In the spirit of supporting the direction of travel on devolution, and recognising that local authorities have agreed to the arrangement—that is why the measure has been introduced—we do not propose to divide the Committee. We will keep our powder dry and hopefully there will be more detail on Third Reading.
My hon. Friend said that it was important that local authorities agreed with the measure, and I understand why. The local authority in my borough in the heart of the west midlands and of the Black country faces an acute financial crisis, with substantial services such as libraries being reduced in location or removed altogether simply because there is no money. It is against that background that we should consider the measure.
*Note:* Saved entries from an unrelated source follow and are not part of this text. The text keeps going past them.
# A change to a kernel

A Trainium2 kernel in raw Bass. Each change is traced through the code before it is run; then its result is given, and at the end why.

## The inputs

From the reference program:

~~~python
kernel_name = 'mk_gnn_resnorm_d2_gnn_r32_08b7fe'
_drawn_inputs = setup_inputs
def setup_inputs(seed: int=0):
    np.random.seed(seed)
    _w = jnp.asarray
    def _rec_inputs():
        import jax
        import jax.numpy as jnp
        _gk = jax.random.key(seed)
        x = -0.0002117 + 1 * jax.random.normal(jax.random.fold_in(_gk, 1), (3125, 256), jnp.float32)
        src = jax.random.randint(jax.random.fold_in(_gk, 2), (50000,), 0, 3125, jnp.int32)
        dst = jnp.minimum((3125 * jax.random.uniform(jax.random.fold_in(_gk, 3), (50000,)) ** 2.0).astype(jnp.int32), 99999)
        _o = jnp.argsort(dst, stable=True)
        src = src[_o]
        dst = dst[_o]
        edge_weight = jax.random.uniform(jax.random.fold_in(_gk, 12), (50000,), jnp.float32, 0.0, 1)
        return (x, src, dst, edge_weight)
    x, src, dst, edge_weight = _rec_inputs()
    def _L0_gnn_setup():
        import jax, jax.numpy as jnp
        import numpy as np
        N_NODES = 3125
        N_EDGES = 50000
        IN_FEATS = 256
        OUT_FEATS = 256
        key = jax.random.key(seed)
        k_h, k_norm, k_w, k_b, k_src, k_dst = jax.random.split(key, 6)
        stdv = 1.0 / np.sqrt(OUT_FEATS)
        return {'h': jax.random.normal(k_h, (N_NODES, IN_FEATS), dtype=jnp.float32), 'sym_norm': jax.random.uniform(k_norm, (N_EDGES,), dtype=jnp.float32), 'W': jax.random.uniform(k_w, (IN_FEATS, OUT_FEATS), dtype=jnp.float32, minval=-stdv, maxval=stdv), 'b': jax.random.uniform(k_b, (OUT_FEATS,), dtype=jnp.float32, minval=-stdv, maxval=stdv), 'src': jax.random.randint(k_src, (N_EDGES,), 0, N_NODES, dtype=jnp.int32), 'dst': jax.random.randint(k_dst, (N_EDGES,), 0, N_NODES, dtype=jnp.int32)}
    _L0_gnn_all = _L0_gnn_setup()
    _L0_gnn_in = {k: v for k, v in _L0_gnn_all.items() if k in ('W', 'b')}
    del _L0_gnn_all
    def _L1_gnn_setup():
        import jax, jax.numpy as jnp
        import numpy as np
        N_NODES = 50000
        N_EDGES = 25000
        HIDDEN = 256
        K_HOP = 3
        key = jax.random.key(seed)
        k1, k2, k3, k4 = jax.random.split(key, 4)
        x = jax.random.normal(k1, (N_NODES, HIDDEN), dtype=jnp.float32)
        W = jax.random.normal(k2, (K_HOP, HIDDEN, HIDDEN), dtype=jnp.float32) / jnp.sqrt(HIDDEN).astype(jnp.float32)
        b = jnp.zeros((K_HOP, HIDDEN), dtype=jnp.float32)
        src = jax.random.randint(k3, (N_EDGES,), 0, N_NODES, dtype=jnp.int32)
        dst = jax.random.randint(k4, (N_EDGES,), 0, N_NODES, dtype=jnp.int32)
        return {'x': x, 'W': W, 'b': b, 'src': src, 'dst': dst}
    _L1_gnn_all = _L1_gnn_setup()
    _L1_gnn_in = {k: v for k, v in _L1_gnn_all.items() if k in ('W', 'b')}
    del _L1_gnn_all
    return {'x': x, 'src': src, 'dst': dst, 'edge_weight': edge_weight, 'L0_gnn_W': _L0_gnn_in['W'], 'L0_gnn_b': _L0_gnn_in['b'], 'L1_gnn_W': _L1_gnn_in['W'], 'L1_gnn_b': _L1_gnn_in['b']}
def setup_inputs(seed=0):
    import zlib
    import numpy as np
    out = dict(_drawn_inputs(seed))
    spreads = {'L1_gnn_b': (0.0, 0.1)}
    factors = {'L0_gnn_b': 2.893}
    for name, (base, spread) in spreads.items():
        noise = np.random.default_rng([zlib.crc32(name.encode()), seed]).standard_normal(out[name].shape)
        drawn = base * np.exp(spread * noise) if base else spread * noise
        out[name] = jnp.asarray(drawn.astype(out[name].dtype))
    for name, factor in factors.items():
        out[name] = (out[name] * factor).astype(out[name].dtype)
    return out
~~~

My hon. Friend makes a forthright and relevant point. Local authorities are not there to simply justify their own existence—they are there to provide a public service that depends on public need. We are still waiting for an assessment of what local authorities need for baseline funding to provide public services for their locality. We have been promised that that calculation will be produced as we approach Third Reading. We have not yet seen it, so in some ways we are dealing with pilot authorities in isolation. The truth is, whether we agree to the pilot areas or not, when the Bill is enacted, the revenue support grant will disappear completely. Areas that are not part of the pilot authorities will be disadvantaged whether the regulations are introduced or not. That is why we are not seeking to divide the Committee, because it is important to recognise the financial circumstances of local authorities. The measure allows them, to a certain degree—not to the extent that we would like—to become the masters of their own destiny in what is a fairly horrible financial settlement from central Government.
I have one final point that it would be helpful to clarify today. We have been told that the RSG will be deleted and that local authorities have agreed to forgo its receipt. I suspect many of them did so because they recognised it will not exist in 12 months’ time anyway. However, the context for discussions about the Local Government Finance Bill is that there will be 100% retention in exchange for local areas taking on additional powers and responsibilities. We have not seen through the pilot agreement what additional responsibilities local authorities will be expected to take on, as will happen across the whole country. If the Minister could go into a bit of detail about that, it would be extremely helpful.
Finally, I want to clarify whether the local areas have agreed to forgo any other central Government grants in the same way that they have forgone the RSG—for instance, the better care fund, the early years intervention grant or the independent living fund. Will those be retained as part of this arrangement or will they be forgone in the same way that the RSG is being taken away?
I recognise that this is a very technical Bill, but it would be helpful to have a bit of information on those two matters. I repeat an offer that I have made in Committees like this on a regular basis. We believe in devolution, and quite a lot of these issues are not partisan at all; they are more about getting the framework in place to enable things to happen than about the politics of how much money gets put where. Again, if the Government have the will to work in partnership to prepare a framework for devolution for the whole of England, I would certainly be up for a discussion on that basis.